Angoulême n’est pas une exception. Les médecins redirigent les personnes trans vers la SoFECT de Bordeaux. Les associations trans manquent cruellement de subventions et de financement et sont poussées à la dissolution. Adheos boycotte l'existrans.
Les personnes trans sont victimes de violences et de harcèlement de rue, mais sont aussi victimes de violences au travail ou dans certaines écoles qui ont choisi malgré les recommandations du défenseur des droits et du ministre de l’education de révéler les deadnames de leurs élèves trans, les empêchant d’utiliser leur prénom ou les obligeant à devoir s’outer systematiquement.
Mais les personnes trans ne sont pas en précarité seulement face à la santé. Beaucoup d’entre elles sont migrantes ou sans papiers, sont victimes de discrimination a l’embauche, de discrimination face au logement et ont recours au travail sexuel pour survivre et vivent en squat.
Travail sexuel encadré par des lois abolitionnistes, notamment la loi du 13 avril 2016, qui précarisent les travailleureuses du sexe et les mettent en danger. Pourtant la loi de 2016 est dénoncée par de nombreuses associations ou groupes tels que Médecins du Monde.
Les violences envers les travailleureuses du sexe durant leur temps de travail auraient augmenté de 40% depuis l'adoption de cette loi. Car l’idéologie abolitionniste considère que la détérioration des conditions de vie et de travail, l’augmentation des violences et l'aggravation des risques sanitaires ne sont que des dommages collatéraux de la loi.
Nous critiquons l’hypocrisie d'un État qui, tout en engrangeant le quart des revenus générés par le travail du sexe, est non seulement incapable d'assurer la protection, l’accès aux droits élementaires et la sécurité des travailleureuses du sexe, mais les infantilise en les considérant incapables de faire leur propres choix. Nous exigeons la dépénalisation comme modèle juridique.
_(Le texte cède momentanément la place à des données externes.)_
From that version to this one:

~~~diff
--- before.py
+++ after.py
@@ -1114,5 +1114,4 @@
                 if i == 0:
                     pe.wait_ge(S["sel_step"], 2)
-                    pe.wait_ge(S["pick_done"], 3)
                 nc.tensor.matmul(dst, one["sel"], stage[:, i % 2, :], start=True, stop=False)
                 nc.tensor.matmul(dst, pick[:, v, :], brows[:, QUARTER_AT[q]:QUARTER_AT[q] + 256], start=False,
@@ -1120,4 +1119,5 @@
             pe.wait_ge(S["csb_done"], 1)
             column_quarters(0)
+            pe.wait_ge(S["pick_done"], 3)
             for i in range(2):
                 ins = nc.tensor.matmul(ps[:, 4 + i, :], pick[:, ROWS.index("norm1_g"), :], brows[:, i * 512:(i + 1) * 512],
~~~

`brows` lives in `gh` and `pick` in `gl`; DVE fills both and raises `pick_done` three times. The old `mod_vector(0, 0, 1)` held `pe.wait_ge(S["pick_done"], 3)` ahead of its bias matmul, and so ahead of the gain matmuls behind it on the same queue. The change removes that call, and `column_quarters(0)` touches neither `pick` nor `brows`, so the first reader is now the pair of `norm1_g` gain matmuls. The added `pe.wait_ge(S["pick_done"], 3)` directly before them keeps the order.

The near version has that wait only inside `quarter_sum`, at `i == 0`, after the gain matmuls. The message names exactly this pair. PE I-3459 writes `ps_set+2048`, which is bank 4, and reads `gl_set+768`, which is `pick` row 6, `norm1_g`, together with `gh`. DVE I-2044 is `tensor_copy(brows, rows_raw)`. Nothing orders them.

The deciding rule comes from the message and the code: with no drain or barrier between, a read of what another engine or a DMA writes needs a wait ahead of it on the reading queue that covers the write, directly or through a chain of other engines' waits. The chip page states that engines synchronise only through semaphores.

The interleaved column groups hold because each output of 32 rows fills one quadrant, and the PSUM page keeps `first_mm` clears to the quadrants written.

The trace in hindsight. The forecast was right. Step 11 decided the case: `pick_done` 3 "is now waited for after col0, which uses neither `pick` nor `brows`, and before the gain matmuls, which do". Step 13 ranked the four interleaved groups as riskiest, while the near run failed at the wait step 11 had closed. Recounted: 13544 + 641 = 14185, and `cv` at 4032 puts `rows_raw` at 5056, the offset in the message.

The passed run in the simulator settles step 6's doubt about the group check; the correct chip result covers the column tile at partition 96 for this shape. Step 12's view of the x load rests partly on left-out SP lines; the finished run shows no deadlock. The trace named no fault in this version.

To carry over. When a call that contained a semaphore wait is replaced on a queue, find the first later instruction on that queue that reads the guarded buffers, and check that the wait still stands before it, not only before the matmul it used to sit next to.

Dans le monde, durant l'année passée, environ 462 personnes trans sont décédées à cause d'actes transphobes, de violences inouïes, de refus d'accès au soins, de négligence, la plupart étaient des personnes trans-féminines racisées ayant vécu dans la précarité. Ce nombre à augmenté de 12,5% depuis l’année passée, mais reste une approximation car nous n'avons connaissance que des décès rapportés de personnes trans.
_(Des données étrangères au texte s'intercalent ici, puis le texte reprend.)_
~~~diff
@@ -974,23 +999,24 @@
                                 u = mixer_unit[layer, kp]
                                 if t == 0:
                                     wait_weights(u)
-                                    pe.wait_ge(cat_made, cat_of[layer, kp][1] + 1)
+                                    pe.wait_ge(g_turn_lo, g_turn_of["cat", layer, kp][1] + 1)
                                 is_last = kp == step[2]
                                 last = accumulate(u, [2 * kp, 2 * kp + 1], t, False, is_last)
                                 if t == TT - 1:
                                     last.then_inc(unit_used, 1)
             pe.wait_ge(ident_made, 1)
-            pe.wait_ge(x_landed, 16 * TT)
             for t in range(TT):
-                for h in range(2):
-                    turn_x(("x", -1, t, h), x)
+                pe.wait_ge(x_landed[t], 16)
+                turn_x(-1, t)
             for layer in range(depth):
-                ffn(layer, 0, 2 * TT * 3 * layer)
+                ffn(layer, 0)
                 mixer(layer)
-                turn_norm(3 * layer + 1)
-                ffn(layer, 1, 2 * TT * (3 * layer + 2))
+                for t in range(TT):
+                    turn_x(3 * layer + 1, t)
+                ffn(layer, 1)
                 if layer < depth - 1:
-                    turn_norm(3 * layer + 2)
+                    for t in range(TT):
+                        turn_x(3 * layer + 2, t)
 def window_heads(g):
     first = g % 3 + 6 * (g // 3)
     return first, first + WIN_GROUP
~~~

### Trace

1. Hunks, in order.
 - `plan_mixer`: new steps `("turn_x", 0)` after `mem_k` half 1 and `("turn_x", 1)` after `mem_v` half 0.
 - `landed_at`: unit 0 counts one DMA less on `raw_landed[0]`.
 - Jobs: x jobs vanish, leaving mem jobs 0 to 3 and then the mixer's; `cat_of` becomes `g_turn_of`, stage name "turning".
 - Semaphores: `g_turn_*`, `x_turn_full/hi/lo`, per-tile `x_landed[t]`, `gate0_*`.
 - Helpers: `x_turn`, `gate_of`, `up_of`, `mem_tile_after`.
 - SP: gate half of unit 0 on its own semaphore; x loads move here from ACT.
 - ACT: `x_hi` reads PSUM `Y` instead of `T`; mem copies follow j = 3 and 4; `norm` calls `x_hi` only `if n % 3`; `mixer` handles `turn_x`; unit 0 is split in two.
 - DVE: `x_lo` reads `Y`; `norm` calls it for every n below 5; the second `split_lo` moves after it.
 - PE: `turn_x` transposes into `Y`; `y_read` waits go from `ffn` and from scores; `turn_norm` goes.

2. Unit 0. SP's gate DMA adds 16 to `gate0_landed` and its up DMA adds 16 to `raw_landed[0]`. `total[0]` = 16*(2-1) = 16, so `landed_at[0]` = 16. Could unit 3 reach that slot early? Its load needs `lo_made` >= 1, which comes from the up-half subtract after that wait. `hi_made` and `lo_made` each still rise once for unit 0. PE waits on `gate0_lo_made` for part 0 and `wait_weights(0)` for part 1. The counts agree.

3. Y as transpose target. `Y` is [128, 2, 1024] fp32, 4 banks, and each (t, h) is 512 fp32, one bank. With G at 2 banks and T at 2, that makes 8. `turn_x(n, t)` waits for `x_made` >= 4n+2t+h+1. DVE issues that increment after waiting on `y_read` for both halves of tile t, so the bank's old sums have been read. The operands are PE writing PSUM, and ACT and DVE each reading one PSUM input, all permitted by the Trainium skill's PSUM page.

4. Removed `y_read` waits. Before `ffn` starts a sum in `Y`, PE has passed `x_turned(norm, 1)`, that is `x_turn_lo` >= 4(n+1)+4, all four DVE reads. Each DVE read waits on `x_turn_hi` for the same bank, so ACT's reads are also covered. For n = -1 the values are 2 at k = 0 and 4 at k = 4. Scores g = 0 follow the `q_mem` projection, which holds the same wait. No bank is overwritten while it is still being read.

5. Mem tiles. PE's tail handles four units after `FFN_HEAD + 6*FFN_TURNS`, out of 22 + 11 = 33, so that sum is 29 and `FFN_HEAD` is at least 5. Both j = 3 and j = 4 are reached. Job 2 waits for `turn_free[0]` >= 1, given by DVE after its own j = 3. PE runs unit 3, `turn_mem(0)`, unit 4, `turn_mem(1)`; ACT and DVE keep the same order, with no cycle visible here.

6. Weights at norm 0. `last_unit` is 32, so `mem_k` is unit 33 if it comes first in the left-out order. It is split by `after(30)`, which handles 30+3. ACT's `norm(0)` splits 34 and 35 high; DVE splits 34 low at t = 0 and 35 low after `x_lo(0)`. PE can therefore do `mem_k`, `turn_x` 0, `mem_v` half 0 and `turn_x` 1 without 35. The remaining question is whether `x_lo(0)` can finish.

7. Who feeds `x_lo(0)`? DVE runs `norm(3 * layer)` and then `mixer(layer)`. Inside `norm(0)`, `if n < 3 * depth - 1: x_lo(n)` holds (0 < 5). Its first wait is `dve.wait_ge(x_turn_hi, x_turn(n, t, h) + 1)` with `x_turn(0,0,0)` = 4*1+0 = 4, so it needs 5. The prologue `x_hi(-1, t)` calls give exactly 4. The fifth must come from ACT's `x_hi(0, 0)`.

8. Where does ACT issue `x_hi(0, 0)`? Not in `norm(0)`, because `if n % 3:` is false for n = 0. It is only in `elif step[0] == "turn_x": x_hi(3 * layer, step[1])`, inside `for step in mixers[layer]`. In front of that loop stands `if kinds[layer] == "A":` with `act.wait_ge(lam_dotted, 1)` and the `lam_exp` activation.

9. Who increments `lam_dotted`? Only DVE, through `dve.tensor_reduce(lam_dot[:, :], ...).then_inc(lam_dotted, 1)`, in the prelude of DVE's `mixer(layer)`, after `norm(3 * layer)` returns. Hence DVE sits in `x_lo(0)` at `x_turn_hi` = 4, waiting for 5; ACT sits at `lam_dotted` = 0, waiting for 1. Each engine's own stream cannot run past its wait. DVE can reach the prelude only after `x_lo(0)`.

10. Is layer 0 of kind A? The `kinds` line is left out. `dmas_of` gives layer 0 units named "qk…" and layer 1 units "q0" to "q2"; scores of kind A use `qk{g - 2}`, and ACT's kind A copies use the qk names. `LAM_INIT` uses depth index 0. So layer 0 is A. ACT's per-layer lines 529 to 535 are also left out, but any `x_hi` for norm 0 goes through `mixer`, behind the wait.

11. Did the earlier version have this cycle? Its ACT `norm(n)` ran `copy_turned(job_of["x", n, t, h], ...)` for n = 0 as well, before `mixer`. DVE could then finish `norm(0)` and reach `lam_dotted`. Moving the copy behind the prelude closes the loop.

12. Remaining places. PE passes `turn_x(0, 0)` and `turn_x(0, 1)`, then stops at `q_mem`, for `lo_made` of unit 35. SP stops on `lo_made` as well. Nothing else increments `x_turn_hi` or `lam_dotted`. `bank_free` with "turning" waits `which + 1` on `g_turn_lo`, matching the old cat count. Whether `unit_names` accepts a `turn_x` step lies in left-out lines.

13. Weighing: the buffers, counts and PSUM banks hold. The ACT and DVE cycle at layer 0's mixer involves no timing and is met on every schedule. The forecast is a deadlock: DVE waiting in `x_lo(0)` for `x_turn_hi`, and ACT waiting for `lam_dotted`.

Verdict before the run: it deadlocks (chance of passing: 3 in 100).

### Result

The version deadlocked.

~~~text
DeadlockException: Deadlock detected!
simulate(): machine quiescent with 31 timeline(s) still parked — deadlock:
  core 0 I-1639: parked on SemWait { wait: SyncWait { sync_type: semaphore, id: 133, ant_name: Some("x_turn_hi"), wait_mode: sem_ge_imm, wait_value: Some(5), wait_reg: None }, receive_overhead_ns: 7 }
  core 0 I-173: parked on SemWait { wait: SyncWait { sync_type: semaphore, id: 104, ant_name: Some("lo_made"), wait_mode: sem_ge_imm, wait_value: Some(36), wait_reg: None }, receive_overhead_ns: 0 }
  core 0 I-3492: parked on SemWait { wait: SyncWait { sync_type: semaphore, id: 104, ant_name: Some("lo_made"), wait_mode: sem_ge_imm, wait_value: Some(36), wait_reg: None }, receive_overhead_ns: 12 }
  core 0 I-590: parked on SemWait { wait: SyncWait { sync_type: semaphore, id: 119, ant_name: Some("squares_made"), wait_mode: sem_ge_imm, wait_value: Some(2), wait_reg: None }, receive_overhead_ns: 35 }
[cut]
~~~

Merci à Acceptess-T, le FLIRT, les associations de la Fédération du Parapluie Rouge, XY Media, … Sans compter les individus qui ont participé aux financements des cagnottes de survie et de transition mais aussi aux financements des fonds d’action trans et des associations que l’État ne subventionne pas.
Merci aussi à vous d’être présent.e.s pour porter nos revendications et pour honorer les défunt'e's.
Les vies trans comptent.
Nous vous invitons maintenant au recueillement dans le silence, 1 seconde pour chaque personne trans que nous avons perdu cette année, ce qui revient approximativement à 8 minutes.